_PROBLEM:_ For the data below, give again exactly the lines from the one containing "No cycle appears." through the one containing "result is rounded.", both ends included, and no others.

_INPUT:_
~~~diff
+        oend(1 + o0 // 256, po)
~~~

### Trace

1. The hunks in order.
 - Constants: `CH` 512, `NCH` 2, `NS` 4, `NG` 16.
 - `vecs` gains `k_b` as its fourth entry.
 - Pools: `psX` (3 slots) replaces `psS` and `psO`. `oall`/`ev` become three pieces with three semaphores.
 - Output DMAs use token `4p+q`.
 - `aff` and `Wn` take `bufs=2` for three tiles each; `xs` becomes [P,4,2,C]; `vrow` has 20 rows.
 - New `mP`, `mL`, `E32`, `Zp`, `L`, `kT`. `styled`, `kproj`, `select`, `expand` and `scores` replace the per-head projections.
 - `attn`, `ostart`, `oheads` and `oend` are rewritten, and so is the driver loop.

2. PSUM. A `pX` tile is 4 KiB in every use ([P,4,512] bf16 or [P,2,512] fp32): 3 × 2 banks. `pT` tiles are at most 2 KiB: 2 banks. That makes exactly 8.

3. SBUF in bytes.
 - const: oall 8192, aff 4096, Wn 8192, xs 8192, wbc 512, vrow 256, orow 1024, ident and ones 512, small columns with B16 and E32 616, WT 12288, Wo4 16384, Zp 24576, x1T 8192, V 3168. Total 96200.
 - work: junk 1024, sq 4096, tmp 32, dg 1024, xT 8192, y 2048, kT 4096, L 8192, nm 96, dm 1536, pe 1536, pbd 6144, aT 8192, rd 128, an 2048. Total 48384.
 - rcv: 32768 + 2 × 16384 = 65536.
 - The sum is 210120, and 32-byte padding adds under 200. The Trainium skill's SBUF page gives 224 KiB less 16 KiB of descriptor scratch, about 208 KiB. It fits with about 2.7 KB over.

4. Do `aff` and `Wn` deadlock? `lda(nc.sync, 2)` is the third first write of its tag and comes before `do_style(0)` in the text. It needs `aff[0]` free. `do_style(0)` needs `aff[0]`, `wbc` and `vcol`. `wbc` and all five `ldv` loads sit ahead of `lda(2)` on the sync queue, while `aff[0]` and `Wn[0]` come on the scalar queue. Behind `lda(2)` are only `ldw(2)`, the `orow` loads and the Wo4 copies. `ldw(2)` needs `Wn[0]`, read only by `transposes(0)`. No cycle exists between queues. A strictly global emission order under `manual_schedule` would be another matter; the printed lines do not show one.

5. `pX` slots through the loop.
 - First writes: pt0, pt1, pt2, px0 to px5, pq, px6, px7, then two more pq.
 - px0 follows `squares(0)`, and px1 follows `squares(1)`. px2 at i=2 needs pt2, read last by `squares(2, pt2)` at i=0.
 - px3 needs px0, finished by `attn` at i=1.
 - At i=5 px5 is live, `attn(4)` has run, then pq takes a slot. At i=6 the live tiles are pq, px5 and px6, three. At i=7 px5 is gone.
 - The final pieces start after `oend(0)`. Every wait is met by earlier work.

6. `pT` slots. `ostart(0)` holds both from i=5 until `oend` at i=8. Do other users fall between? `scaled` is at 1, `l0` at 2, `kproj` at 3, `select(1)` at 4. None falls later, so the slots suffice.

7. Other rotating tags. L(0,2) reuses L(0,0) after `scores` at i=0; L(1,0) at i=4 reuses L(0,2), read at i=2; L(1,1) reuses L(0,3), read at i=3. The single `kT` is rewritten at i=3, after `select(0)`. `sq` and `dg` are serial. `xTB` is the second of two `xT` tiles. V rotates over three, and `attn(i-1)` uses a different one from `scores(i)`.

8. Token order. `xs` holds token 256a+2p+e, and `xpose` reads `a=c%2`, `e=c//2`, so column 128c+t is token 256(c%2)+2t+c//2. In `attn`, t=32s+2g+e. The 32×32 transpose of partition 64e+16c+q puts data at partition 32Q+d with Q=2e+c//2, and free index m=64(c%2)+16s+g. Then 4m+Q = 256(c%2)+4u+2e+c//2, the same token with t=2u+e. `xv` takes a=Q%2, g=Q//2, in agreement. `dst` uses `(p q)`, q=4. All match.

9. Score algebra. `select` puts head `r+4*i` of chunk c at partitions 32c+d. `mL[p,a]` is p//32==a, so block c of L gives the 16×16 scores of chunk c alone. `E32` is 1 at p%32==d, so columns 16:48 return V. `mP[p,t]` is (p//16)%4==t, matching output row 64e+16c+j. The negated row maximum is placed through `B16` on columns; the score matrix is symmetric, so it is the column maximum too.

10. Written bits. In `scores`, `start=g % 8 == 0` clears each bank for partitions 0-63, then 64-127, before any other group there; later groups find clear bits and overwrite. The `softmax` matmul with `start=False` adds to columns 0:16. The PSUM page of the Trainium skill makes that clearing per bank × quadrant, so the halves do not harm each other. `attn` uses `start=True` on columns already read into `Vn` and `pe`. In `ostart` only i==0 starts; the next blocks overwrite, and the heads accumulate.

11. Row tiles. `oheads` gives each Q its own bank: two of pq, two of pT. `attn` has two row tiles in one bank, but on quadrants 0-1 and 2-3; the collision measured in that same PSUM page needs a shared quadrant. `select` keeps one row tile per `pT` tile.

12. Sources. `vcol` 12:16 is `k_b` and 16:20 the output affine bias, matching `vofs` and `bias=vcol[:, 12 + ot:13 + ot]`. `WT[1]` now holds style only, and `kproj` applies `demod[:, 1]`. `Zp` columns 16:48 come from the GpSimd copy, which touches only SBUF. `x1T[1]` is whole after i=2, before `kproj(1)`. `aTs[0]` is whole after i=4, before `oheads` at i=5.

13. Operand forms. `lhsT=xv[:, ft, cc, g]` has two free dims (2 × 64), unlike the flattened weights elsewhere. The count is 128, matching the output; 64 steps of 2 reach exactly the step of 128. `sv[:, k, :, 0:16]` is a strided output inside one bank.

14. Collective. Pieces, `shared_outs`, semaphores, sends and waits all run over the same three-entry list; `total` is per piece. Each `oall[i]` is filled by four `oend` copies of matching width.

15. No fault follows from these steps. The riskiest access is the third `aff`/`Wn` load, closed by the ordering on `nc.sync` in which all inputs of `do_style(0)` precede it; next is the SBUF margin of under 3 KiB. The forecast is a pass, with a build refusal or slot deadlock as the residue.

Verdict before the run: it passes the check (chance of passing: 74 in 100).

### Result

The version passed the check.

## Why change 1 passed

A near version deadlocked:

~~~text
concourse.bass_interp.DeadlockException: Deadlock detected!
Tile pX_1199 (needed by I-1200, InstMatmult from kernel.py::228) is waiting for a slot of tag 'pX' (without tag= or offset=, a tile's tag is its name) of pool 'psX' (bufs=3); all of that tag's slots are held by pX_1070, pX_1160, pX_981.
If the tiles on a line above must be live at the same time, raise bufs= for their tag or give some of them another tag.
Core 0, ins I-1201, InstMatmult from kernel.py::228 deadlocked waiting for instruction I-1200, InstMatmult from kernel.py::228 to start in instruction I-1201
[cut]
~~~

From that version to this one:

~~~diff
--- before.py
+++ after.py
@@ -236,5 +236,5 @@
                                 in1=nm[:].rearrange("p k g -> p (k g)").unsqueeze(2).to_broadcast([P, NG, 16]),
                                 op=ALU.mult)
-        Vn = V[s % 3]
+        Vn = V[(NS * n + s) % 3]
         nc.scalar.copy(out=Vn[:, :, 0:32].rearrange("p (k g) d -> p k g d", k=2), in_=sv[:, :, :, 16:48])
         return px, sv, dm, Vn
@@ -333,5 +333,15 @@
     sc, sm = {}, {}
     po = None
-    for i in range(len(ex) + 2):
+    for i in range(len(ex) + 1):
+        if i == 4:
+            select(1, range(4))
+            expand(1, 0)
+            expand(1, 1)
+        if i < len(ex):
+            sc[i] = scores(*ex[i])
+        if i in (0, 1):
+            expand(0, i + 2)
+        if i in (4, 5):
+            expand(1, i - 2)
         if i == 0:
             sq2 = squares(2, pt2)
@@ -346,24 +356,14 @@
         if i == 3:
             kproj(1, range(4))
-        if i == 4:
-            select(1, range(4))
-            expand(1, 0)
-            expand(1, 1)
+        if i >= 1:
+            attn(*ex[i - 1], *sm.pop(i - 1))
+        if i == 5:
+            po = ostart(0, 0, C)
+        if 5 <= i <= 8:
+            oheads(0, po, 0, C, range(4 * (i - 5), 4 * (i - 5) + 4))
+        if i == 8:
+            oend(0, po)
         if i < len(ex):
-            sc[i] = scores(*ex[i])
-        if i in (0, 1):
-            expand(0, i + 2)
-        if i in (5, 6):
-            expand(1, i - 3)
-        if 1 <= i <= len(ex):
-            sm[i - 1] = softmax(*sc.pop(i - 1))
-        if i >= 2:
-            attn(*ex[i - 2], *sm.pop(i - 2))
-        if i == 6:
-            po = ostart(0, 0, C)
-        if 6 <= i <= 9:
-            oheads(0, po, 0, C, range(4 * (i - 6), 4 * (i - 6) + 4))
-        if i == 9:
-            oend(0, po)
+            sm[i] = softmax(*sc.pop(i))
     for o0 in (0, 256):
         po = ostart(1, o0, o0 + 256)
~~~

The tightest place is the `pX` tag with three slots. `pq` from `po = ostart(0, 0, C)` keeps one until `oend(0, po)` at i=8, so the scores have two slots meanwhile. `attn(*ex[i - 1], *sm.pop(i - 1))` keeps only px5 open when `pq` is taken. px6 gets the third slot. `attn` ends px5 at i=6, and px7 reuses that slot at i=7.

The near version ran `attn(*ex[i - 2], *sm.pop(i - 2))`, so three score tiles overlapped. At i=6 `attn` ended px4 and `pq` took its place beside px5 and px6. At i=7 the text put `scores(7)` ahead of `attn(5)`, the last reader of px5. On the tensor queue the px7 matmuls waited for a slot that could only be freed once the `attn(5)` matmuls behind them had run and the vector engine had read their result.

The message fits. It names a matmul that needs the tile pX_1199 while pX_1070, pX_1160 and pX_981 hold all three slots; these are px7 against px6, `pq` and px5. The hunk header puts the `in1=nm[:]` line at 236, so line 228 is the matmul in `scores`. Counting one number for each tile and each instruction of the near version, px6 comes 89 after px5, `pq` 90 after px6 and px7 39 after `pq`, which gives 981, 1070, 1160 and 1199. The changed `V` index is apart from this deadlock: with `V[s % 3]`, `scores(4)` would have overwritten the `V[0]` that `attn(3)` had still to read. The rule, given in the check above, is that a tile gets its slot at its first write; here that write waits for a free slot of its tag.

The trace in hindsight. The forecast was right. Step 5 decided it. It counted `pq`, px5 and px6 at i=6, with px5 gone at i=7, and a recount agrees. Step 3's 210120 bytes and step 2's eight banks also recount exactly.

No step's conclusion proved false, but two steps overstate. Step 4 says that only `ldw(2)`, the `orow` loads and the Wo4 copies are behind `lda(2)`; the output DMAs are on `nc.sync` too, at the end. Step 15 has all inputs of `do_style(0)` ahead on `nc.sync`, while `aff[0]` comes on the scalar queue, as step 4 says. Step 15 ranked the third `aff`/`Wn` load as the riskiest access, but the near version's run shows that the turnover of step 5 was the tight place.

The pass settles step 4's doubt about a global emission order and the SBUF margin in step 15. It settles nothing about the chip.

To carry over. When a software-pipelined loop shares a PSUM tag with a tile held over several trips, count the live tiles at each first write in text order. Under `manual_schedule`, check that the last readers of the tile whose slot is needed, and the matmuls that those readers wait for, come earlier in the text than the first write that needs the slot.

---

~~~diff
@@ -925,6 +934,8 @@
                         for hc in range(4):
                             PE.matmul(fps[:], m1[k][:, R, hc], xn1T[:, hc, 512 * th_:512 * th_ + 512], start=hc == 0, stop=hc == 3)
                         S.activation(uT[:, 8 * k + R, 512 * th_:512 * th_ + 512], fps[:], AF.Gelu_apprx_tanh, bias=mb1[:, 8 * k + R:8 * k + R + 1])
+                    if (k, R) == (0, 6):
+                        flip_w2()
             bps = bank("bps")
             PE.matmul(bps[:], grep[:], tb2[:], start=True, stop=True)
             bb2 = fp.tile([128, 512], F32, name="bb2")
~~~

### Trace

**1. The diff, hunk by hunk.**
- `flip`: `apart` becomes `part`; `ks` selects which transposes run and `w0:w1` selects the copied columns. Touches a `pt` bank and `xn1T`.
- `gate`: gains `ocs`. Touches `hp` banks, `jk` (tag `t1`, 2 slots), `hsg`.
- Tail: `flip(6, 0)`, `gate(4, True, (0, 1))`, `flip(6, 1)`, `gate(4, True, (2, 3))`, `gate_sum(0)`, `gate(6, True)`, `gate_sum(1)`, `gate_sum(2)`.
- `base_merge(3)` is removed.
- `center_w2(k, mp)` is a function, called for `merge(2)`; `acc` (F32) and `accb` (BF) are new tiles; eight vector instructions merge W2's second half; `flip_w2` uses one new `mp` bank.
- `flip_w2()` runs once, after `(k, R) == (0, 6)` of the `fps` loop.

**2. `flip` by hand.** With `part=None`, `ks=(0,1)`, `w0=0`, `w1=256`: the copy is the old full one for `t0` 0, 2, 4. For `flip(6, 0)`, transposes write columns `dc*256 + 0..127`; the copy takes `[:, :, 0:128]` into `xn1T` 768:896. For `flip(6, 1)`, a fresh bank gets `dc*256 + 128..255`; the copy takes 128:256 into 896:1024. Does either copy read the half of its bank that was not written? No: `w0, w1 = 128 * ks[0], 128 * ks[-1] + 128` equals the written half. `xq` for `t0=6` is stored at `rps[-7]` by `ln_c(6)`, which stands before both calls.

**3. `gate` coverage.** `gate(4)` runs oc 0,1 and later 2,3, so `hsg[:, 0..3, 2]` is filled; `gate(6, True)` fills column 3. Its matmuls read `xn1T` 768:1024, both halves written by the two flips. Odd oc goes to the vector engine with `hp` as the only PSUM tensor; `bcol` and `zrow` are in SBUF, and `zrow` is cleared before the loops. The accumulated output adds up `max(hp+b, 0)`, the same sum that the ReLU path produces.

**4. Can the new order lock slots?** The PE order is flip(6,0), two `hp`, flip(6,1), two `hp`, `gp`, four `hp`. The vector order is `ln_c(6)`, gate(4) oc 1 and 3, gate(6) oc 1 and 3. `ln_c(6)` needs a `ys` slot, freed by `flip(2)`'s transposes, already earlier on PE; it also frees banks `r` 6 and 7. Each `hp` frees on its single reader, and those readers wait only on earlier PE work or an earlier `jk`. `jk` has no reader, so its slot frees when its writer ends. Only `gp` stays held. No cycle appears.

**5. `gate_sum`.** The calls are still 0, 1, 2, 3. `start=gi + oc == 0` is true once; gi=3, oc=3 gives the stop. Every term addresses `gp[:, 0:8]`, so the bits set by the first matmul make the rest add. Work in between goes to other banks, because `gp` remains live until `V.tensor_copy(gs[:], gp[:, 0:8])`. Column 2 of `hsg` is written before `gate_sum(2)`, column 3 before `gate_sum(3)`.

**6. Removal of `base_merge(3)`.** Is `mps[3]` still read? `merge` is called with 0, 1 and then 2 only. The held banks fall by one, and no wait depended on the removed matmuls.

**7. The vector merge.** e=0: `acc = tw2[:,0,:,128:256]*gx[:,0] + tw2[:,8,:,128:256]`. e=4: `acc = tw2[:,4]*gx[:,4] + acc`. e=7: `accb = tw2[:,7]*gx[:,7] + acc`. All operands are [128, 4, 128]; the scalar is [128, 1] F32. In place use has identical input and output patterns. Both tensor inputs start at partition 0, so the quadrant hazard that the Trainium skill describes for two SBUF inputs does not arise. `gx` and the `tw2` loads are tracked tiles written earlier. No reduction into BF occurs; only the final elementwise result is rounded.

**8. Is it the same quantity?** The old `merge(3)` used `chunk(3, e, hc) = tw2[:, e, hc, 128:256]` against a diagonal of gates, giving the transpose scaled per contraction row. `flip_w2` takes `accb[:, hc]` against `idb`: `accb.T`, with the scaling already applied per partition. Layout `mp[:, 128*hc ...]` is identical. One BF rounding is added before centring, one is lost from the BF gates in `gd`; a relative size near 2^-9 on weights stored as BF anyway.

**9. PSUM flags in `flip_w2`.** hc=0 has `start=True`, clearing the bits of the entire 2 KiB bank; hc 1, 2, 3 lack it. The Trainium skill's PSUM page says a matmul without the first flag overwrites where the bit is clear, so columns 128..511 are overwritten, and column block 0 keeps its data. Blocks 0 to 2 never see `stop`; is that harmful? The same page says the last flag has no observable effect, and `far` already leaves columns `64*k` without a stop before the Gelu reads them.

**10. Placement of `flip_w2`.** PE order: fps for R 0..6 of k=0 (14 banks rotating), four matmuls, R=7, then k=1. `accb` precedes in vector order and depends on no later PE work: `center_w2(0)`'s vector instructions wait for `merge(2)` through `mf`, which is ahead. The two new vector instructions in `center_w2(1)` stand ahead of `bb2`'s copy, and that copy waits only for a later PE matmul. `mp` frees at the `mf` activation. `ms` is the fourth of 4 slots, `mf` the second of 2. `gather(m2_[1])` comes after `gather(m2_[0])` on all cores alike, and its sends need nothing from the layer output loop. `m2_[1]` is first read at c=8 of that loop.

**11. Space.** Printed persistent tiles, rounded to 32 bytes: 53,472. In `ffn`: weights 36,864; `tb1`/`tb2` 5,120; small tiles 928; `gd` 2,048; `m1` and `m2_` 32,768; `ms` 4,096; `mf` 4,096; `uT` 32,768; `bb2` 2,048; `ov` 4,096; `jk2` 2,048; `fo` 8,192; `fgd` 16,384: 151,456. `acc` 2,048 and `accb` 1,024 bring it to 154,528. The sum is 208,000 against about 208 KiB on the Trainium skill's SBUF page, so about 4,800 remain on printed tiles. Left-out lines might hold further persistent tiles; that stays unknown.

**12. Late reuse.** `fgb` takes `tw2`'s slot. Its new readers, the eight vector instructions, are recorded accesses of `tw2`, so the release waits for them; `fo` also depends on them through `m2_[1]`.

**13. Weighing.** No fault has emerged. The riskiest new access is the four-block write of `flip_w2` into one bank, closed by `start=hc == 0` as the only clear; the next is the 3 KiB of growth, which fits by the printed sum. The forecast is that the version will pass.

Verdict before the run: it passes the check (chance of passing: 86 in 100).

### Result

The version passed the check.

_SOLUTION TO THIS TASK:_
**4. Can the new order lock slots?** The PE order is flip(6,0), two `hp`, flip(6,1), two `hp`, `gp`, four `hp`. The vector order is `ln_c(6)`, gate(4) oc 1 and 3, gate(6) oc 1 and 3. `ln_c(6)` needs a `ys` slot, freed by `flip(2)`'s transposes, already earlier on PE; it also frees banks `r` 6 and 7. Each `hp` frees on its single reader, and those readers wait only on earlier PE work or an earlier `jk`. `jk` has no reader, so its slot frees when its writer ends. Only `gp` stays held. No cycle appears.

**5. `gate_sum`.** The calls are still 0, 1, 2, 3. `start=gi + oc == 0` is true once; gi=3, oc=3 gives the stop. Every term addresses `gp[:, 0:8]`, so the bits set by the first matmul make the rest add. Work in between goes to other banks, because `gp` remains live until `V.tensor_copy(gs[:], gp[:, 0:8])`. Column 2 of `hsg` is written before `gate_sum(2)`, column 3 before `gate_sum(3)`.

**6. Removal of `base_merge(3)`.** Is `mps[3]` still read? `merge` is called with 0, 1 and then 2 only. The held banks fall by one, and no wait depended on the removed matmuls.

**7. The vector merge.** e=0: `acc = tw2[:,0,:,128:256]*gx[:,0] + tw2[:,8,:,128:256]`. e=4: `acc = tw2[:,4]*gx[:,4] + acc`. e=7: `accb = tw2[:,7]*gx[:,7] + acc`. All operands are [128, 4, 128]; the scalar is [128, 1] F32. In place use has identical input and output patterns. Both tensor inputs start at partition 0, so the quadrant hazard that the Trainium skill describes for two SBUF inputs does not arise. `gx` and the `tw2` loads are tracked tiles written earlier. No reduction into BF occurs; only the final elementwise result is rounded.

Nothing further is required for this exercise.